◆ **WORK INSTRUCTIONS**:
Each line below should be written out exactly, with none skipped.

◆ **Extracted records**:
= Beginning of Section =

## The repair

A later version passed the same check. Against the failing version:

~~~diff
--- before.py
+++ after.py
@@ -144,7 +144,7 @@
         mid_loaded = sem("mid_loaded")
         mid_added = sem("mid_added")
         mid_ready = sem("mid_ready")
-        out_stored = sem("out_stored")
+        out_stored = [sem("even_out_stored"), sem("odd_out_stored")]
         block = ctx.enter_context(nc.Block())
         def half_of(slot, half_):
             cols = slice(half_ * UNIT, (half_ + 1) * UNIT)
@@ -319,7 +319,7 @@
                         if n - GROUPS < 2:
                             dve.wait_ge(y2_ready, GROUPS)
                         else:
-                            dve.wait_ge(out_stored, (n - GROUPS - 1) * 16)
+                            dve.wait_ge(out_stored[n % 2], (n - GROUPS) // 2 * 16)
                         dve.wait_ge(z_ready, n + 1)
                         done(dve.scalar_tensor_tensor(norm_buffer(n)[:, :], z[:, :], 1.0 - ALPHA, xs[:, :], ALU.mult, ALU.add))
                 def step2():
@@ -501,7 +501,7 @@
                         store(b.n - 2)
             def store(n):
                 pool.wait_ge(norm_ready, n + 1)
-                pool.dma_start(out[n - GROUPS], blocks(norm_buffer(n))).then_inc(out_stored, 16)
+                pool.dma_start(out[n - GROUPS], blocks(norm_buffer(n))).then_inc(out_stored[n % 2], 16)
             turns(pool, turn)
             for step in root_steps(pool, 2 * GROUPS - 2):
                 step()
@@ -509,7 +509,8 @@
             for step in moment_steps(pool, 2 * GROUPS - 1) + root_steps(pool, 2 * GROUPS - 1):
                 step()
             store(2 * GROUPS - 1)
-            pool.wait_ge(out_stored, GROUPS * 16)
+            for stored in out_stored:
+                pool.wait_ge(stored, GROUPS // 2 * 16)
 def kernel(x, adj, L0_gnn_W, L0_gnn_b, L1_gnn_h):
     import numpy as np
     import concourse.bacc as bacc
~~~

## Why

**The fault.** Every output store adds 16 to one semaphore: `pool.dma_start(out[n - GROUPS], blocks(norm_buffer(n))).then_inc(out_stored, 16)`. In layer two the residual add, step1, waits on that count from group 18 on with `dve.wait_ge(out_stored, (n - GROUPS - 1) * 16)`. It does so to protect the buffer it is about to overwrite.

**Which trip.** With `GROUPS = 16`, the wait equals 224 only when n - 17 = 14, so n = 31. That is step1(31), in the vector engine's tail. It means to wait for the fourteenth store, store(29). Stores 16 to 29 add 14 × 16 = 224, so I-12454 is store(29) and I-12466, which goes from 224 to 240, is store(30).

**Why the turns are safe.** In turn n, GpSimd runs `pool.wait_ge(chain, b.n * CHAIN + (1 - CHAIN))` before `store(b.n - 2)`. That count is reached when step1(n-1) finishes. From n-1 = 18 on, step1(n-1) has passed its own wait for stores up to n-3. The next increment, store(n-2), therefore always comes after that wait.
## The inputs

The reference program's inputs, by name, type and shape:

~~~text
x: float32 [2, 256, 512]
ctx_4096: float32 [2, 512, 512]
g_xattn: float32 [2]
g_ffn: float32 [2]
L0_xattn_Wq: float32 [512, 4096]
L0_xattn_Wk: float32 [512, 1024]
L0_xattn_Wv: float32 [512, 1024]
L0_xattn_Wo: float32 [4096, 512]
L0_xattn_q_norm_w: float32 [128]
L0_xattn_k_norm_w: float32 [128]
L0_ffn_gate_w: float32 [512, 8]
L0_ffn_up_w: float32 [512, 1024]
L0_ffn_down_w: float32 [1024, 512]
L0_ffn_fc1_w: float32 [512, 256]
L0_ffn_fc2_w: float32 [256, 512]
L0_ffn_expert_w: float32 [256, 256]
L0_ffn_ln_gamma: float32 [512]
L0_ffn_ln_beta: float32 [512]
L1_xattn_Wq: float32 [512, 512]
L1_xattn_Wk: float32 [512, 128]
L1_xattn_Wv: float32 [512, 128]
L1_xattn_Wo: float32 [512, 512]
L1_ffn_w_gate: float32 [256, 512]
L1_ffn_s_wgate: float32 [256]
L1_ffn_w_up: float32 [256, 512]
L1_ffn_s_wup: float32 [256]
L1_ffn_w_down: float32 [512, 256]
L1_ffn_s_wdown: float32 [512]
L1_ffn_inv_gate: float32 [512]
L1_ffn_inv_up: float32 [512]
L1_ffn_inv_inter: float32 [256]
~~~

= End of Section =

◆ **OUTPUT BELOW**:
## The repair

A later version passed the same check. Against the failing version:

~~~diff
--- before.py
+++ after.py
@@ -144,7 +144,7 @@
         mid_loaded = sem("mid_loaded")
         mid_added = sem("mid_added")
         mid_ready = sem("mid_ready")
-        out_stored = sem("out_stored")
+        out_stored = [sem("even_out_stored"), sem("odd_out_stored")]
         block = ctx.enter_context(nc.Block())
         def half_of(slot, half_):
             cols = slice(half_ * UNIT, (half_ + 1) * UNIT)
@@ -319,7 +319,7 @@
                         if n - GROUPS < 2:
                             dve.wait_ge(y2_ready, GROUPS)
                         else:
-                            dve.wait_ge(out_stored, (n - GROUPS - 1) * 16)
+                            dve.wait_ge(out_stored[n % 2], (n - GROUPS) // 2 * 16)
                         dve.wait_ge(z_ready, n + 1)
                         done(dve.scalar_tensor_tensor(norm_buffer(n)[:, :], z[:, :], 1.0 - ALPHA, xs[:, :], ALU.mult, ALU.add))
                 def step2():
@@ -501,7 +501,7 @@
                         store(b.n - 2)
             def store(n):
                 pool.wait_ge(norm_ready, n + 1)
-                pool.dma_start(out[n - GROUPS], blocks(norm_buffer(n))).then_inc(out_stored, 16)
+                pool.dma_start(out[n - GROUPS], blocks(norm_buffer(n))).then_inc(out_stored[n % 2], 16)
             turns(pool, turn)
             for step in root_steps(pool, 2 * GROUPS - 2):
                 step()
@@ -509,7 +509,8 @@
             for step in moment_steps(pool, 2 * GROUPS - 1) + root_steps(pool, 2 * GROUPS - 1):
                 step()
             store(2 * GROUPS - 1)
-            pool.wait_ge(out_stored, GROUPS * 16)
+            for stored in out_stored:
+                pool.wait_ge(stored, GROUPS // 2 * 16)
 def kernel(x, adj, L0_gnn_W, L0_gnn_b, L1_gnn_h):
     import numpy as np
     import concourse.bacc as bacc
~~~

## Why

**The fault.** Every output store adds 16 to one semaphore: `pool.dma_start(out[n - GROUPS], blocks(norm_buffer(n))).then_inc(out_stored, 16)`. In layer two the residual add, step1, waits on that count from group 18 on with `dve.wait_ge(out_stored, (n - GROUPS - 1) * 16)`. It does so to protect the buffer it is about to overwrite.

**Which trip.** With `GROUPS = 16`, the wait equals 224 only when n - 17 = 14, so n = 31. That is step1(31), in the vector engine's tail. It means to wait for the fourteenth store, store(29). Stores 16 to 29 add 14 × 16 = 224, so I-12454 is store(29) and I-12466, which goes from 224 to 240, is store(30).

**Why the turns are safe.** In turn n, GpSimd runs `pool.wait_ge(chain, b.n * CHAIN + (1 - CHAIN))` before `store(b.n - 2)`. That count is reached when step1(n-1) finishes. From n-1 = 18 on, step1(n-1) has passed its own wait for stores up to n-3. The next increment, store(n-2), therefore always comes after that wait.
## The inputs

The reference program's inputs, by name, type and shape:

~~~text
x: float32 [2, 256, 512]
ctx_4096: float32 [2, 512, 512]
g_xattn: float32 [2]
g_ffn: float32 [2]
L0_xattn_Wq: float32 [512, 4096]
L0_xattn_Wk: float32 [512, 1024]
L0_xattn_Wv: float32 [512, 1024]
L0_xattn_Wo: float32 [4096, 512]
L0_xattn_q_norm_w: float32 [128]
L0_xattn_k_norm_w: float32 [128]
L0_ffn_gate_w: float32 [512, 8]
L0_ffn_up_w: float32 [512, 1024]
L0_ffn_down_w: float32 [1024, 512]
L0_ffn_fc1_w: float32 [512, 256]
L0_ffn_fc2_w: float32 [256, 512]
L0_ffn_expert_w: float32 [256, 256]
L0_ffn_ln_gamma: float32 [512]
L0_ffn_ln_beta: float32 [512]
L1_xattn_Wq: float32 [512, 512]
L1_xattn_Wk: float32 [512, 128]
L1_xattn_Wv: float32 [512, 128]
L1_xattn_Wo: float32 [512, 512]
L1_ffn_w_gate: float32 [256, 512]
L1_ffn_s_wgate: float32 [256]
L1_ffn_w_up: float32 [256, 512]
L1_ffn_s_wup: float32 [256]
L1_ffn_w_down: float32 [512, 256]
L1_ffn_s_wdown: float32 [512]
L1_ffn_inv_gate: float32 [512]
L1_ffn_inv_up: float32 [512]
L1_ffn_inv_inter: float32 [256]
~~~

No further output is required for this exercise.